Correlation Between Reacap Financial and General Silos
Can any of the company-specific risk be diversified away by investing in both Reacap Financial and General Silos at the same time? Although using a correlation coefficient on its own may not help to predict future stock returns, this module helps to understand the diversifiable risk of combining Reacap Financial and General Silos into the same portfolio, which is an essential part of the fundamental portfolio management process.
By analyzing existing cross correlation between Reacap Financial Investments and General Silos Storage, you can compare the effects of market volatilities on Reacap Financial and General Silos and check how they will diversify away market risk if combined in the same portfolio for a given time horizon. You can also utilize pair trading strategies of matching a long position in Reacap Financial with a short position of General Silos. Check out your portfolio center. Please also check ongoing floating volatility patterns of Reacap Financial and General Silos.
Diversification Opportunities for Reacap Financial and General Silos
0.59 | Correlation Coefficient |
Very weak diversification
The 3 months correlation between Reacap and General is 0.59. Overlapping area represents the amount of risk that can be diversified away by holding Reacap Financial Investments and General Silos Storage in the same portfolio, assuming nothing else is changed. The correlation between historical prices or returns on General Silos Storage and Reacap Financial is a relative statistical measure of the degree to which these equity instruments tend to move together. The correlation coefficient measures the extent to which returns on Reacap Financial Investments are associated (or correlated) with General Silos. Values of the correlation coefficient range from -1 to +1, where. The correlation of zero (0) is possible when the price movement of General Silos Storage has no effect on the direction of Reacap Financial i.e., Reacap Financial and General Silos go up and down completely randomly.

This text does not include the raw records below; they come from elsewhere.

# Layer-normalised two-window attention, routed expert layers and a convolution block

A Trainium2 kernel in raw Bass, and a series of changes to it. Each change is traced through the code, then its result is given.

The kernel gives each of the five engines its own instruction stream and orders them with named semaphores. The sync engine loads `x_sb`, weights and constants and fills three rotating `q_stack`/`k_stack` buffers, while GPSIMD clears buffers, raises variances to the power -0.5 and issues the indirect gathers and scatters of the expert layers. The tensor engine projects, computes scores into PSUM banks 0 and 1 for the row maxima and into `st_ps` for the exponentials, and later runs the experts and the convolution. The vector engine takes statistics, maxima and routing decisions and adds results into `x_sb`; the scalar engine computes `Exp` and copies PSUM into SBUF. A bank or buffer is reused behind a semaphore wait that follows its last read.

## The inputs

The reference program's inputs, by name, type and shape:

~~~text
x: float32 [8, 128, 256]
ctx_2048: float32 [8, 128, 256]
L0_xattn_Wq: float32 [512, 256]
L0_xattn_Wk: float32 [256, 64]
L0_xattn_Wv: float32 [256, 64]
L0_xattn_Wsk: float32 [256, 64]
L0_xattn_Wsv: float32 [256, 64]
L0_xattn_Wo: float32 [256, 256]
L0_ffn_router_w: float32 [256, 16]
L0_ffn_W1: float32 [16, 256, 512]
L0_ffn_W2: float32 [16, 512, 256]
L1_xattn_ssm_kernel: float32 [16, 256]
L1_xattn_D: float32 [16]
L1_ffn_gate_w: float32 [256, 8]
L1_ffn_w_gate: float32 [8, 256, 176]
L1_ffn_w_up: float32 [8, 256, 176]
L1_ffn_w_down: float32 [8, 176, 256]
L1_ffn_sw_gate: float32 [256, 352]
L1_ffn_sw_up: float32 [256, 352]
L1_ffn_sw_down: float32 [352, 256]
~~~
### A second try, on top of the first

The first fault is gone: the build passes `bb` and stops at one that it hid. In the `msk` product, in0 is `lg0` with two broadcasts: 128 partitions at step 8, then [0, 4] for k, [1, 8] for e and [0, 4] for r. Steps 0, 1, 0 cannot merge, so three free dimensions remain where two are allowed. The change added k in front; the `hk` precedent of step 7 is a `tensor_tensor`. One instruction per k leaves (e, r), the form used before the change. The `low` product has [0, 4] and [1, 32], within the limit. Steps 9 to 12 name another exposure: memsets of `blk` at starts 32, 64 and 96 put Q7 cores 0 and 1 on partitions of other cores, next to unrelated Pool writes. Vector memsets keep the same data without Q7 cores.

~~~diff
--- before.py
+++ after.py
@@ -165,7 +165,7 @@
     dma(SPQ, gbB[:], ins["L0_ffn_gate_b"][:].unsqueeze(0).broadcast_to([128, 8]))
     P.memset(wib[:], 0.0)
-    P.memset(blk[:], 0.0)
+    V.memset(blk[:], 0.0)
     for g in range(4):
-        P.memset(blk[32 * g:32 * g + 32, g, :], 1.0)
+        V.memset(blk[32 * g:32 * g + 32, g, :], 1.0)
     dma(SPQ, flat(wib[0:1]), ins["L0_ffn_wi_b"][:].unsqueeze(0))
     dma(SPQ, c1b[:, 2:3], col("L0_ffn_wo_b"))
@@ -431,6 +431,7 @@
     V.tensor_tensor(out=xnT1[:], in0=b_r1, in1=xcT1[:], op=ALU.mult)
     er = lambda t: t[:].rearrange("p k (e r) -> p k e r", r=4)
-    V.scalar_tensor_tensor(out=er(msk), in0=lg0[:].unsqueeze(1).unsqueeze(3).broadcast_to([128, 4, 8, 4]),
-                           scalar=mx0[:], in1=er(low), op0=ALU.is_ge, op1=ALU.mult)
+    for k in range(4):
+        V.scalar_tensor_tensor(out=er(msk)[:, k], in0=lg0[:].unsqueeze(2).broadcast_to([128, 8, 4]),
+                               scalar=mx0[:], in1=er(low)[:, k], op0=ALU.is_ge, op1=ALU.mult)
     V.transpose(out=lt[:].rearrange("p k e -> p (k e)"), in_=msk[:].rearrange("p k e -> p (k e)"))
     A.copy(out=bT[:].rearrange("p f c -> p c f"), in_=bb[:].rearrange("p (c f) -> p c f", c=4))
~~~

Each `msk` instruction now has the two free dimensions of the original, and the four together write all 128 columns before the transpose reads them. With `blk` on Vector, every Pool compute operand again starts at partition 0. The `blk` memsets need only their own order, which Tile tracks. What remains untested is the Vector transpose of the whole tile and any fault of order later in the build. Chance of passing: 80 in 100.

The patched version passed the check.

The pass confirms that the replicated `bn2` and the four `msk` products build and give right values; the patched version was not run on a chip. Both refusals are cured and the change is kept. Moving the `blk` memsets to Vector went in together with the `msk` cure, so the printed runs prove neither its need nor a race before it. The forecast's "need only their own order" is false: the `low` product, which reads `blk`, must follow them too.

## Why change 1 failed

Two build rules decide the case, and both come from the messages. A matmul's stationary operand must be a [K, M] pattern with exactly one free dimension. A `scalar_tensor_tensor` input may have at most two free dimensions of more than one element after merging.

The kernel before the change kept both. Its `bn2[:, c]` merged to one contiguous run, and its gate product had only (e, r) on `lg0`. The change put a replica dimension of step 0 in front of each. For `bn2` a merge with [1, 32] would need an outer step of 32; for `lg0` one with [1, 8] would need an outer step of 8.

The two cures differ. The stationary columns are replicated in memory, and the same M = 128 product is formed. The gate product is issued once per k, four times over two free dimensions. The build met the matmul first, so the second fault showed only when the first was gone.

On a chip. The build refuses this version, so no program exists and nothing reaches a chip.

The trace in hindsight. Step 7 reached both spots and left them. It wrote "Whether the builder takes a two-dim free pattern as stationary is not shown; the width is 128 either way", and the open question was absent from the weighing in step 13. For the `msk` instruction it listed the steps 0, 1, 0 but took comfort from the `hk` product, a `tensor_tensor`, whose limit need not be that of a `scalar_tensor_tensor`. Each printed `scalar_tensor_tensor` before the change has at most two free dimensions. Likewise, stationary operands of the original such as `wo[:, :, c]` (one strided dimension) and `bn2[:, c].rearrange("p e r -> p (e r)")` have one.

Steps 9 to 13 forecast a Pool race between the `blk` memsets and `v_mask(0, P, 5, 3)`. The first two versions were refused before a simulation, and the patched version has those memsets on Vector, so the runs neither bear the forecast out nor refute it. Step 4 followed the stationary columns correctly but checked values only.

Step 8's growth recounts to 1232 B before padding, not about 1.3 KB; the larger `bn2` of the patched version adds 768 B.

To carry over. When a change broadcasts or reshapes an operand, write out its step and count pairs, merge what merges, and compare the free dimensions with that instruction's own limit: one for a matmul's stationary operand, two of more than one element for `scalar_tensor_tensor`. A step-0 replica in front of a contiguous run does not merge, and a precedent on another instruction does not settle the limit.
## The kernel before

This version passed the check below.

Pair Corralation between Reacap Financial and General Silos
Assuming the 90 days trading horizon Reacap Financial Investments is expected to generate 0.85 times more return on investment than General Silos. However, Reacap Financial Investments is 1.18 times less risky than General Silos. It trades about -0.3 of its potential returns per unit of risk. General Silos Storage is currently generating about -0.85 per unit of risk. If you would invest 778.00 in Reacap Financial Investments on September 17, 2024 and sell it today you would lose (87.00) from holding Reacap Financial Investments or give up 11.18% of portfolio value over 90 days.
Time Period | 3 Months [change] |
Direction | Moves Together |
Strength | Weak |
Accuracy | 100.0% |
Values | Daily Returns |
Reacap Financial Investments vs. General Silos Storage
Performance |
Timeline |
Reacap Financial Inv |
General Silos Storage |
Reacap Financial and General Silos Volatility Contrast
Predicted Return Density |
Returns |
Pair Trading with Reacap Financial and General Silos
The main advantage of trading using opposite Reacap Financial and General Silos positions is that it hedges away some unsystematic risk. Because of two separate transactions, even if Reacap Financial position performs unexpectedly, General Silos can make up some of the losses. Pair trading also minimizes risk from directional movements in the market. For example, if an entire industry or sector drops because of unexpected headlines, the short position in General Silos will offset losses from the drop in General Silos' long position.Reacap Financial vs. Paint Chemicals Industries | Reacap Financial vs. Egyptians For Investment | Reacap Financial vs. Misr Oils Soap | Reacap Financial vs. Ismailia Development and |
General Silos vs. Paint Chemicals Industries | General Silos vs. Reacap Financial Investments | General Silos vs. Egyptians For Investment | General Silos vs. Misr Oils Soap |
Check out your portfolio center.Note that this page's information should be used as a complementary analysis to find the right mix of equity instruments to add to your existing portfolios or create a brand new portfolio. You can also try the Commodity Channel module to use Commodity Channel Index to analyze current equity momentum.